Attitudes first: rationality attributions and the normativity of rationality
Abstract
This thesis has two distinct aims. The first is to shed light on our practice of attributing rationality to others. To begin, Chapter 2 demonstrates that we cannot rely on questions of what rationality requires to make sense of this practice. Chapter 3 explores a different strategy and directly engages with rationality attributions. It lays out some desiderata for an adequate account of such attributions. Chapter 4 develops a novel account of rationality attributions. This account focusses on explicitly mentioning sets of an agent’s attitudes, and also includes a measure for the attribution’s robustness. Thanks to these features, the account meets the desiderata, and also allows for progress on persisting disagreements in the debate. Chapter 5 further illustrates the account by contrasting it with an alternative contextualist understanding of rationality attributions.

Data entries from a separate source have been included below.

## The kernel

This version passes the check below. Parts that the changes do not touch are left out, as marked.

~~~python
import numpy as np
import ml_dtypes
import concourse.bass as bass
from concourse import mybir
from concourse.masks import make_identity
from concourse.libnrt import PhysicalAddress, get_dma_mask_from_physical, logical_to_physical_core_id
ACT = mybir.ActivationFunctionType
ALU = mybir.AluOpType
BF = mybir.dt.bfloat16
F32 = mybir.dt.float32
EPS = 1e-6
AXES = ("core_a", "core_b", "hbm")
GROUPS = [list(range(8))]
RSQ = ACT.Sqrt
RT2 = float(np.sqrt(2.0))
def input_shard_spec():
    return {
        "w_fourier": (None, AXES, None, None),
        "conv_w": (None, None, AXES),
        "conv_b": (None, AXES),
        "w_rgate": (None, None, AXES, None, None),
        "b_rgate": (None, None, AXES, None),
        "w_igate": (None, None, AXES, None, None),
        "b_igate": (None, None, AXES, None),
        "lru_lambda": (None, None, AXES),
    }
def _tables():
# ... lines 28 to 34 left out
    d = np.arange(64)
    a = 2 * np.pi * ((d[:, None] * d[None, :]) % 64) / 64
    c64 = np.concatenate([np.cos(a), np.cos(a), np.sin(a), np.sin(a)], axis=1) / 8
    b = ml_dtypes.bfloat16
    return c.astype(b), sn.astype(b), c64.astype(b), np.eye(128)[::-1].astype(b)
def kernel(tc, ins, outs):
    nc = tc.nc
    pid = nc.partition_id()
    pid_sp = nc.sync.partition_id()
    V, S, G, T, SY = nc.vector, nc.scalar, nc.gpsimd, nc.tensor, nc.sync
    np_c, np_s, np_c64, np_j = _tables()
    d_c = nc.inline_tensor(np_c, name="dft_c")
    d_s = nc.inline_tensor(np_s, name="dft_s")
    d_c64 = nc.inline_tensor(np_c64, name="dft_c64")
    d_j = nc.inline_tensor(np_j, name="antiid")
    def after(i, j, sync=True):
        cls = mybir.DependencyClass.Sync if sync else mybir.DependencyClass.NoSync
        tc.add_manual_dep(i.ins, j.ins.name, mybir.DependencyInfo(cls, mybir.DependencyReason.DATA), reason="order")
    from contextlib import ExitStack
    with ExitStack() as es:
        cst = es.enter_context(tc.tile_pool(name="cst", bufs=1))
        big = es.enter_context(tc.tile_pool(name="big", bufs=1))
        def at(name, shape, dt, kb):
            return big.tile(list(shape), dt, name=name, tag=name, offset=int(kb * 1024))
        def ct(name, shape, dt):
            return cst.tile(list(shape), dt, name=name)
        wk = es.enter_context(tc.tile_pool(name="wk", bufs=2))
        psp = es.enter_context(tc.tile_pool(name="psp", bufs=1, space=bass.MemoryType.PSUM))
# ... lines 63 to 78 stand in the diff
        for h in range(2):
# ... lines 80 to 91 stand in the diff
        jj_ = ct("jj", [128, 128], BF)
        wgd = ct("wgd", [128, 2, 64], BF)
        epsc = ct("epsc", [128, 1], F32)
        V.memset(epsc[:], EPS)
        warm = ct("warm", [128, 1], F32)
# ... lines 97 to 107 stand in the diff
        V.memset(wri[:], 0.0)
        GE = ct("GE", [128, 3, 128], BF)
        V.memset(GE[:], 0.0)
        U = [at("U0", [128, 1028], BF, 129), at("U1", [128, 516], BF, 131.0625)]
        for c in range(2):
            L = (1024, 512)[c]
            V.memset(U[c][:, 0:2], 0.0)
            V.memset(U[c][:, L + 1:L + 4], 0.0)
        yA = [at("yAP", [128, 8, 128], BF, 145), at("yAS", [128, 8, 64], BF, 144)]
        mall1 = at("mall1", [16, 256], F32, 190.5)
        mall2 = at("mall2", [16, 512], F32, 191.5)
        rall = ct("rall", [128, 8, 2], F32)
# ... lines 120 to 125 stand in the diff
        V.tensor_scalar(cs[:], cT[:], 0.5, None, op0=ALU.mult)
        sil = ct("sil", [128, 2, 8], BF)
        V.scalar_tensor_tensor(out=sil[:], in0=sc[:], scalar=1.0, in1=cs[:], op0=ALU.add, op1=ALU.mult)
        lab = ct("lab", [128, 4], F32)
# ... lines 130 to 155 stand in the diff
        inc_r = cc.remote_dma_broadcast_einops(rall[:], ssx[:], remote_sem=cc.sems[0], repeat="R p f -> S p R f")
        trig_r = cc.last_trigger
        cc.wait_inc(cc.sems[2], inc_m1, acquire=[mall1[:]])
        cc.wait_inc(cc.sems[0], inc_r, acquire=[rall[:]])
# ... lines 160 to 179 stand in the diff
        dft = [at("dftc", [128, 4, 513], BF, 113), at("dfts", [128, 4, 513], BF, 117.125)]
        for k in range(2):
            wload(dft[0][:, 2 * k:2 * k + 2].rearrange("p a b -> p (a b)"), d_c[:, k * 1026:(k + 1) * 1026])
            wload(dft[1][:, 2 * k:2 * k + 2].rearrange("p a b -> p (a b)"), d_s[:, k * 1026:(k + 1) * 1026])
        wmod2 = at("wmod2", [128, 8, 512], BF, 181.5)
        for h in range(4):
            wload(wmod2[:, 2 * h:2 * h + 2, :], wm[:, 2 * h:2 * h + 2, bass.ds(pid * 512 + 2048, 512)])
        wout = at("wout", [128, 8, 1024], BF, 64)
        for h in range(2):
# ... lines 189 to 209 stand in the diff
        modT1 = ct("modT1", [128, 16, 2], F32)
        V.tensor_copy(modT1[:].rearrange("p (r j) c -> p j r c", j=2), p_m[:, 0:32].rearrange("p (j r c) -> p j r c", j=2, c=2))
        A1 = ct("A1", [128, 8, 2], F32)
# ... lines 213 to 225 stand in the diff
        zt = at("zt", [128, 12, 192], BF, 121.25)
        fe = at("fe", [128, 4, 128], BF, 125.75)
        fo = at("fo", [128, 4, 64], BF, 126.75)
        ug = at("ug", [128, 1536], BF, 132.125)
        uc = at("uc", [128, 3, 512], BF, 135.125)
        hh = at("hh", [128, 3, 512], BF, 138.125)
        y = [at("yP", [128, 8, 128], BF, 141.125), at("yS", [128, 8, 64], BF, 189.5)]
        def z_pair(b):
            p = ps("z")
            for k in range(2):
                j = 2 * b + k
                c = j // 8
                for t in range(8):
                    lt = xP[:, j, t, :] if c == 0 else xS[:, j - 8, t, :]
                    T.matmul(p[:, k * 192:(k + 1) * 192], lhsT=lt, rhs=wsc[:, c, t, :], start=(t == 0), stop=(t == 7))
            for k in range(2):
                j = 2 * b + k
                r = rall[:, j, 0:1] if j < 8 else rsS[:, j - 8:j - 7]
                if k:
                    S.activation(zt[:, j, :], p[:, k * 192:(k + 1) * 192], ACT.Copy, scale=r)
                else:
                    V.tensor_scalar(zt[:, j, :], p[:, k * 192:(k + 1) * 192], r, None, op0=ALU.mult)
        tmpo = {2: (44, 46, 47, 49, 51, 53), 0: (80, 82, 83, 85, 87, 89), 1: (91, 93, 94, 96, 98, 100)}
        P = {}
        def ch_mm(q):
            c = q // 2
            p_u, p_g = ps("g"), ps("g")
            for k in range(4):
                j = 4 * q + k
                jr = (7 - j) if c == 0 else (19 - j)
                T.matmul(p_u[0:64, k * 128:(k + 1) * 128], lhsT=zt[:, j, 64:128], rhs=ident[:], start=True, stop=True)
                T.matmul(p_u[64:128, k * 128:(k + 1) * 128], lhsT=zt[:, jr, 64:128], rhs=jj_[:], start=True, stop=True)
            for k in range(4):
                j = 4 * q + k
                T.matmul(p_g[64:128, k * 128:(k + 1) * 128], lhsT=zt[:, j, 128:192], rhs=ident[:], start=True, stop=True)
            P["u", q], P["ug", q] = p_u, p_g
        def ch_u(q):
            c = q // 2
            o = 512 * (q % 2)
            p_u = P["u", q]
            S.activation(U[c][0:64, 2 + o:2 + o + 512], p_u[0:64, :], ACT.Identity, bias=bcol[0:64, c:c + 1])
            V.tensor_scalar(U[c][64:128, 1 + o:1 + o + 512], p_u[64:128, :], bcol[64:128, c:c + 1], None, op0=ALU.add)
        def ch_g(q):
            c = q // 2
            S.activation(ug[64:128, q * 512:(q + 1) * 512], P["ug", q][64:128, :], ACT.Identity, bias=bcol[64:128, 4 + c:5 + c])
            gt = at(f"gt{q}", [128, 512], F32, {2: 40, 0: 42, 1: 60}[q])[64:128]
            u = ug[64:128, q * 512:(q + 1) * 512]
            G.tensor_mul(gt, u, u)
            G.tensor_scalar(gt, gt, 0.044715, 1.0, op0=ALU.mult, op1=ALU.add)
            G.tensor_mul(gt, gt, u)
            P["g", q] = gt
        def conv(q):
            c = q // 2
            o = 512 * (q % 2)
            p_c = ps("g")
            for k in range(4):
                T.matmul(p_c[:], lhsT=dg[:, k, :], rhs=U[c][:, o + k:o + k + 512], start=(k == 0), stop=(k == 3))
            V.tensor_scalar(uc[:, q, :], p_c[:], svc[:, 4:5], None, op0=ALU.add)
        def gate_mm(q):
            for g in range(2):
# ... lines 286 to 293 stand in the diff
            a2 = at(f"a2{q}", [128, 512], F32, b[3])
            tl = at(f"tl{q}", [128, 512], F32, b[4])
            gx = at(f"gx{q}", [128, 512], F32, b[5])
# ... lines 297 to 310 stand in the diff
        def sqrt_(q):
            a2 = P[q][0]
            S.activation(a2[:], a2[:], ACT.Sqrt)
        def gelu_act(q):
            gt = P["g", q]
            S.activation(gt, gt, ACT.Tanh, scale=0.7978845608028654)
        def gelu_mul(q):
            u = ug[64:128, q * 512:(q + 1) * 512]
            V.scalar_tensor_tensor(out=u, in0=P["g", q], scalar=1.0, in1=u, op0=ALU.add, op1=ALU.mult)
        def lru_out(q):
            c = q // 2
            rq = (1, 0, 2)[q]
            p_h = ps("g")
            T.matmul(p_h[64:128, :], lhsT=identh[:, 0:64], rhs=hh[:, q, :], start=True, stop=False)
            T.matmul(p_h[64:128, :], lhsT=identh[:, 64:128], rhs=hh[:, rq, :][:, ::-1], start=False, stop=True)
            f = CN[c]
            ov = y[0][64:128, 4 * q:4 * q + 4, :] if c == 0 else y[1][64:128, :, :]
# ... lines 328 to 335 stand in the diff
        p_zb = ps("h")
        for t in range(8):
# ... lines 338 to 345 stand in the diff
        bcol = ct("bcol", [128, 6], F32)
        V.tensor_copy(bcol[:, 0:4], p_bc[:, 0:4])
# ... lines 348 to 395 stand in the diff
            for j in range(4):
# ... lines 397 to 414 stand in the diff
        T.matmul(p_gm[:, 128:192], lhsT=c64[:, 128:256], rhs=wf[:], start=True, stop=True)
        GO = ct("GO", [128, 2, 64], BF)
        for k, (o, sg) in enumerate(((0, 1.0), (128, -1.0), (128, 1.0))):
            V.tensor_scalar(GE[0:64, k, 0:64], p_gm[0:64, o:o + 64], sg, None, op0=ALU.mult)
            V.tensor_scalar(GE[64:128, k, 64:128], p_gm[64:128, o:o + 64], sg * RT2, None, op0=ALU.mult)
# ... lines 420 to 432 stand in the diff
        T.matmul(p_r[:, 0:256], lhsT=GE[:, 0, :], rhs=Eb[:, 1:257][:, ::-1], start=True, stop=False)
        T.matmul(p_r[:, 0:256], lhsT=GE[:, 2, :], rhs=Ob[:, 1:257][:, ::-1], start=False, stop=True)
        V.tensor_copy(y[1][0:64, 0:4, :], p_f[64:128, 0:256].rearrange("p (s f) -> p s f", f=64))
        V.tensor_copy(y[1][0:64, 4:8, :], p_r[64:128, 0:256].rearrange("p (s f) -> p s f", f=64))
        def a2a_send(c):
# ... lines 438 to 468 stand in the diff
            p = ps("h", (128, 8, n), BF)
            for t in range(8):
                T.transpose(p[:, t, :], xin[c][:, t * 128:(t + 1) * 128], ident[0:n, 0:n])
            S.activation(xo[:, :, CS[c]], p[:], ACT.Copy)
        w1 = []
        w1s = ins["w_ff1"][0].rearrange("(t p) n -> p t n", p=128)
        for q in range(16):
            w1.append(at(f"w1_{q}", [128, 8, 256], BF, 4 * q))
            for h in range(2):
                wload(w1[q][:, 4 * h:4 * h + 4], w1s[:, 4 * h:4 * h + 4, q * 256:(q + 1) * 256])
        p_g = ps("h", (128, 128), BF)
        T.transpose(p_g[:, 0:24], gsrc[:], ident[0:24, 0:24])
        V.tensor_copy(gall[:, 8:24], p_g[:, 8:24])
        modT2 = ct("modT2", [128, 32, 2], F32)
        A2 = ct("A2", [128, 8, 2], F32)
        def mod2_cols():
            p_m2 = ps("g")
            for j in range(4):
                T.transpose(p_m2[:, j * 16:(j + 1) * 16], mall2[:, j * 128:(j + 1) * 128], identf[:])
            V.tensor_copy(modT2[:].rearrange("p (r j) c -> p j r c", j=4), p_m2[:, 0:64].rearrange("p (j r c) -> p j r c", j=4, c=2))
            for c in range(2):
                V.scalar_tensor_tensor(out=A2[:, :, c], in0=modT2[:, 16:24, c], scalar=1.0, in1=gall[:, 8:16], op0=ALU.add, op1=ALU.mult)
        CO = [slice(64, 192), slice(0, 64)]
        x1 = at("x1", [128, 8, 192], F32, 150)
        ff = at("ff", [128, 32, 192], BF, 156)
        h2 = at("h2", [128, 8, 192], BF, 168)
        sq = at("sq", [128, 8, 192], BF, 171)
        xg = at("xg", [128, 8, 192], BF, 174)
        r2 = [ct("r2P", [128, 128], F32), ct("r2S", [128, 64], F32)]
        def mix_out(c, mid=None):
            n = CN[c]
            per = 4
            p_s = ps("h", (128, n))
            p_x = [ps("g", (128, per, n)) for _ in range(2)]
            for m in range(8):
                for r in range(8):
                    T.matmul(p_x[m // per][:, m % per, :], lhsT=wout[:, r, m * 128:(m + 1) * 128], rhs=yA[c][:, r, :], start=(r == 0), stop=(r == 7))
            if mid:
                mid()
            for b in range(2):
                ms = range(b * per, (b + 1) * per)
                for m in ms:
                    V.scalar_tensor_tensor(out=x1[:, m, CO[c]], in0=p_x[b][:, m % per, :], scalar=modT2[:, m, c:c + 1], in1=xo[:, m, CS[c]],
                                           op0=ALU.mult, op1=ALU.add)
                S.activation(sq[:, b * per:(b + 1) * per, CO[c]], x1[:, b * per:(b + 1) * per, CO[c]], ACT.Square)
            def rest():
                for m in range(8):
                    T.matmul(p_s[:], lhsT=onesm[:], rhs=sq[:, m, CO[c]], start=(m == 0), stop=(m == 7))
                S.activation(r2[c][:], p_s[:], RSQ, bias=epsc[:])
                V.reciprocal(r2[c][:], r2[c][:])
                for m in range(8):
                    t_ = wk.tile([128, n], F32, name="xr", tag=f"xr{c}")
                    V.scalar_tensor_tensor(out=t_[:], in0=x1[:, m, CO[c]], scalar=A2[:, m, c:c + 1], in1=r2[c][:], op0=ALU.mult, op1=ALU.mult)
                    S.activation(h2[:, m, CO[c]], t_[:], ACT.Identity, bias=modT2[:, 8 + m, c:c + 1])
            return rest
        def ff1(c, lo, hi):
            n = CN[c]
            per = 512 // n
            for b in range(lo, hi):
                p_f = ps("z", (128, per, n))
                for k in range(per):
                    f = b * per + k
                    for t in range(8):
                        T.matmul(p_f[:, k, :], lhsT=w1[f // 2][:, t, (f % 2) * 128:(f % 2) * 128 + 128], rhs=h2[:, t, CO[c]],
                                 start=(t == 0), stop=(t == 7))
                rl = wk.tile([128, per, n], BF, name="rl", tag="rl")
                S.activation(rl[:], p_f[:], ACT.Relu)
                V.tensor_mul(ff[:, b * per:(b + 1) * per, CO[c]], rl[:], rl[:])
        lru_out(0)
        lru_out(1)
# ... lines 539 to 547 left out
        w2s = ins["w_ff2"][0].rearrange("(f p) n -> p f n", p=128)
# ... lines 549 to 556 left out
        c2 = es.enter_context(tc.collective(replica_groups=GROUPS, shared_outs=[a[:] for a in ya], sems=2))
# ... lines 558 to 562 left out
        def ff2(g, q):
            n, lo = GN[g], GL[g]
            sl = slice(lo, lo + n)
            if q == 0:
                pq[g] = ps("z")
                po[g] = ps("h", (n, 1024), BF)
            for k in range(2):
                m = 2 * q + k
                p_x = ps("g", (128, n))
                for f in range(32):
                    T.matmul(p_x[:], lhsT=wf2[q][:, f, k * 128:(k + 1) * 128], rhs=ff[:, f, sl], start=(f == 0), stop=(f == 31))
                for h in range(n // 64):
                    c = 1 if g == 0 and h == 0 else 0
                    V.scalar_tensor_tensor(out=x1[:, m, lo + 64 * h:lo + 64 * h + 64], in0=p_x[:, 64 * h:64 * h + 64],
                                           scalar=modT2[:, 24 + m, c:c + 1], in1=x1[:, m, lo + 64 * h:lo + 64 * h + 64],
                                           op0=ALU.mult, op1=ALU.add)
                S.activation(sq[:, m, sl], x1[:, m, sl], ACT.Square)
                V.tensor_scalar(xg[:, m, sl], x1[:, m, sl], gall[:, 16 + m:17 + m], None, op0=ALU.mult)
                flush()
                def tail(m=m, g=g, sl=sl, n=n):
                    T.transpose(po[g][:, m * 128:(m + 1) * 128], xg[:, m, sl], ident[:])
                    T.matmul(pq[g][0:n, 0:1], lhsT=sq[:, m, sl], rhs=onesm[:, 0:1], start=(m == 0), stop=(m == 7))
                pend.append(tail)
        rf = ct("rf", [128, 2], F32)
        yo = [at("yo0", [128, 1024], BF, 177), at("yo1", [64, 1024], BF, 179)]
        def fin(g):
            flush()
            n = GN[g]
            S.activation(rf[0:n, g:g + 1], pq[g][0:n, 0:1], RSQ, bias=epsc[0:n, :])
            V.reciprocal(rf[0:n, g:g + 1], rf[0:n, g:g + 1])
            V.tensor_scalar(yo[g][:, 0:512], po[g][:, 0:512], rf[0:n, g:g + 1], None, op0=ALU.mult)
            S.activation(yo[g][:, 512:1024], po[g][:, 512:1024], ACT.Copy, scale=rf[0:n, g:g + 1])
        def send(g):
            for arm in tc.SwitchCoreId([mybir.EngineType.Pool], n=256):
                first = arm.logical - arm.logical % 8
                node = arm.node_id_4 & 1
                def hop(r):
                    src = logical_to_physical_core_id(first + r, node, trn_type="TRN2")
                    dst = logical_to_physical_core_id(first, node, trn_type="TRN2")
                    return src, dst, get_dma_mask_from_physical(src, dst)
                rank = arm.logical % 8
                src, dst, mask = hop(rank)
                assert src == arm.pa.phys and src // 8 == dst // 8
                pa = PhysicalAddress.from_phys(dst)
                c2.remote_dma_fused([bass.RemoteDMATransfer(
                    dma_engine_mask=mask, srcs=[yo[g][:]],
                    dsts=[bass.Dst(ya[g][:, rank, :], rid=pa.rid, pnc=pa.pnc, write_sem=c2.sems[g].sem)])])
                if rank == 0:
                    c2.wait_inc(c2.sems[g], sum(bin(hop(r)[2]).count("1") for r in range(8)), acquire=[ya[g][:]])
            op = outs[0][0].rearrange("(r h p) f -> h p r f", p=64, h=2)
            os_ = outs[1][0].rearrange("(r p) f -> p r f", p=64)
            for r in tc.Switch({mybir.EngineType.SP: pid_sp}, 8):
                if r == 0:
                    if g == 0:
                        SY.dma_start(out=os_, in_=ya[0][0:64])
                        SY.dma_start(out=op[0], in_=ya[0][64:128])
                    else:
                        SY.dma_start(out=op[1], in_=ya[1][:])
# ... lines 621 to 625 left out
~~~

The second aim of this thesis is to defend the Normativity of Rationality. In Chapter 6, I consider problems for a reasons-based understanding of the Normativity of Rationality which arise from so-called transmission principles, and point out strategies to defend rationality’s normativity. Chapter 7 provides further support for one of these strategies. Finally, Chapter 8 presents my positive argument. I propose to understand rationality’s normativity in terms of commitment – if you are rationally required to x, you are committed to x. Commitment can avoid the counter-examples of alternative understandings in terms of reasons or ought by combining features of both notions. This makes commitment a promising normative notion in its own right.